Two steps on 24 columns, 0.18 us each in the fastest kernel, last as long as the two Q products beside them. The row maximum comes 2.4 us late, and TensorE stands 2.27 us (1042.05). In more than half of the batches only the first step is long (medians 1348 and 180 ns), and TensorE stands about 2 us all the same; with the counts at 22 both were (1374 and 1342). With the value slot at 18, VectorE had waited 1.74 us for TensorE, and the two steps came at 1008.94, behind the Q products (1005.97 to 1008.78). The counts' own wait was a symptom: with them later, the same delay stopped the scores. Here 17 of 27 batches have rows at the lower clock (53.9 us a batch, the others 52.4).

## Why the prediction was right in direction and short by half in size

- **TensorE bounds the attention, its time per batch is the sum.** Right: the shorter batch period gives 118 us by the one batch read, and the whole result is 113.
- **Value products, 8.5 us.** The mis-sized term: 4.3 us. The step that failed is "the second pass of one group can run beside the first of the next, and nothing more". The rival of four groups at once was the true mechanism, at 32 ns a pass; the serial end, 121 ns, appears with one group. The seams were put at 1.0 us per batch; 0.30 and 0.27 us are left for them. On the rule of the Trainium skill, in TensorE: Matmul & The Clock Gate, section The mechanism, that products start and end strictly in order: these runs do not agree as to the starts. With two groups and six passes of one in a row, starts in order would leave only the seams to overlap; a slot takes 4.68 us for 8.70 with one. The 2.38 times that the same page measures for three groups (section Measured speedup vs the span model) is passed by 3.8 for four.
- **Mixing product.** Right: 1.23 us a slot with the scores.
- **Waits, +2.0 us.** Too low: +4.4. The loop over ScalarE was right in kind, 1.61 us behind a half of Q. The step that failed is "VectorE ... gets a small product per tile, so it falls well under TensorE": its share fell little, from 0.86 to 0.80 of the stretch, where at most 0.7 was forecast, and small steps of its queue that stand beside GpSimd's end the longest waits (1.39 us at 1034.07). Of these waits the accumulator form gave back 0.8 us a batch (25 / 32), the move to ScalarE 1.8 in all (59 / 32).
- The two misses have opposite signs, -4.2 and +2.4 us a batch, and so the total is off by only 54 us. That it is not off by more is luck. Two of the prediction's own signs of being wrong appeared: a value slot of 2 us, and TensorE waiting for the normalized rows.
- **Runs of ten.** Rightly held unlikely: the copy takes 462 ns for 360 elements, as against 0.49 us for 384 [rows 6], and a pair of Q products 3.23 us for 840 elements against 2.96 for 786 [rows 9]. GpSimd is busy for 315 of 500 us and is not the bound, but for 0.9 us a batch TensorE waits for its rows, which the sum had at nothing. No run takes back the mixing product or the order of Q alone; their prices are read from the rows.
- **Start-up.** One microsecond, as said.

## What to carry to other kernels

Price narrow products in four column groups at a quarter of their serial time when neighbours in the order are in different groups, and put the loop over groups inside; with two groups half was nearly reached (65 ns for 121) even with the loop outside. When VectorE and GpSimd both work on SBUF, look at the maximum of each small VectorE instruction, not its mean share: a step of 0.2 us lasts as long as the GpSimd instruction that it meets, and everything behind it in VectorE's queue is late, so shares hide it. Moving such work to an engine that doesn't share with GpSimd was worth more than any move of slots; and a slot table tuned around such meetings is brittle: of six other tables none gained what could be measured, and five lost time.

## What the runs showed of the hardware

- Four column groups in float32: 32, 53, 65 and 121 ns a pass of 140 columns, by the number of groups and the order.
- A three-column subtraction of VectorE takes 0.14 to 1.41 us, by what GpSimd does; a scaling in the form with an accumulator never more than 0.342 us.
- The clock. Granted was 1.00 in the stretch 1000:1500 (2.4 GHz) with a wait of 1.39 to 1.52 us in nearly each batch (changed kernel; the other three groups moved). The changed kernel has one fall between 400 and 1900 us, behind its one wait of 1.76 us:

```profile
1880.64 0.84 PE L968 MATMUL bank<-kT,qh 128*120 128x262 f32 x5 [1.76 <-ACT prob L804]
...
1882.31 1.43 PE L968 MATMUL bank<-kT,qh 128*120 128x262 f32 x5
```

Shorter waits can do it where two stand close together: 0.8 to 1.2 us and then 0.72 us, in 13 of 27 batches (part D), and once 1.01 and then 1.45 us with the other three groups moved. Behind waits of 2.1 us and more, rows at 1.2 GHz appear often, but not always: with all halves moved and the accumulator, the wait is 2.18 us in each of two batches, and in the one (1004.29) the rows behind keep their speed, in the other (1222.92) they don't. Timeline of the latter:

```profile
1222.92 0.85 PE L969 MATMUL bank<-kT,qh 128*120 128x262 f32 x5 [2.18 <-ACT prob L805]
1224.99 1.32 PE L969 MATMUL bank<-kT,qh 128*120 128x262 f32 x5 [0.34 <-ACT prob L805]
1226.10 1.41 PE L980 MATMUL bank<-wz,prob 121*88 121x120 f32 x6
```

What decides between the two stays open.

**Exercise description**:
Copy all lines from the listing that contain "have".

**Answer to this exercise**:
Two steps on 24 columns, 0.18 us each in the fastest kernel, last as long as the two Q products beside them. The row maximum comes 2.4 us late, and TensorE stands 2.27 us (1042.05). In more than half of the batches only the first step is long (medians 1348 and 180 ns), and TensorE stands about 2 us all the same; with the counts at 22 both were (1374 and 1342). With the value slot at 18, VectorE had waited 1.74 us for TensorE, and the two steps came at 1008.94, behind the Q products (1005.97 to 1008.78). The counts' own wait was a symptom: with them later, the same delay stopped the scores. Here 17 of 27 batches have rows at the lower clock (53.9 us a batch, the others 52.4).
- The two misses have opposite signs, -4.2 and +2.4 us a batch, and so the total is off by only 54 us. That it is not off by more is luck. Two of the prediction's own signs of being wrong appeared: a value slot of 2 us, and TensorE waiting for the normalized rows.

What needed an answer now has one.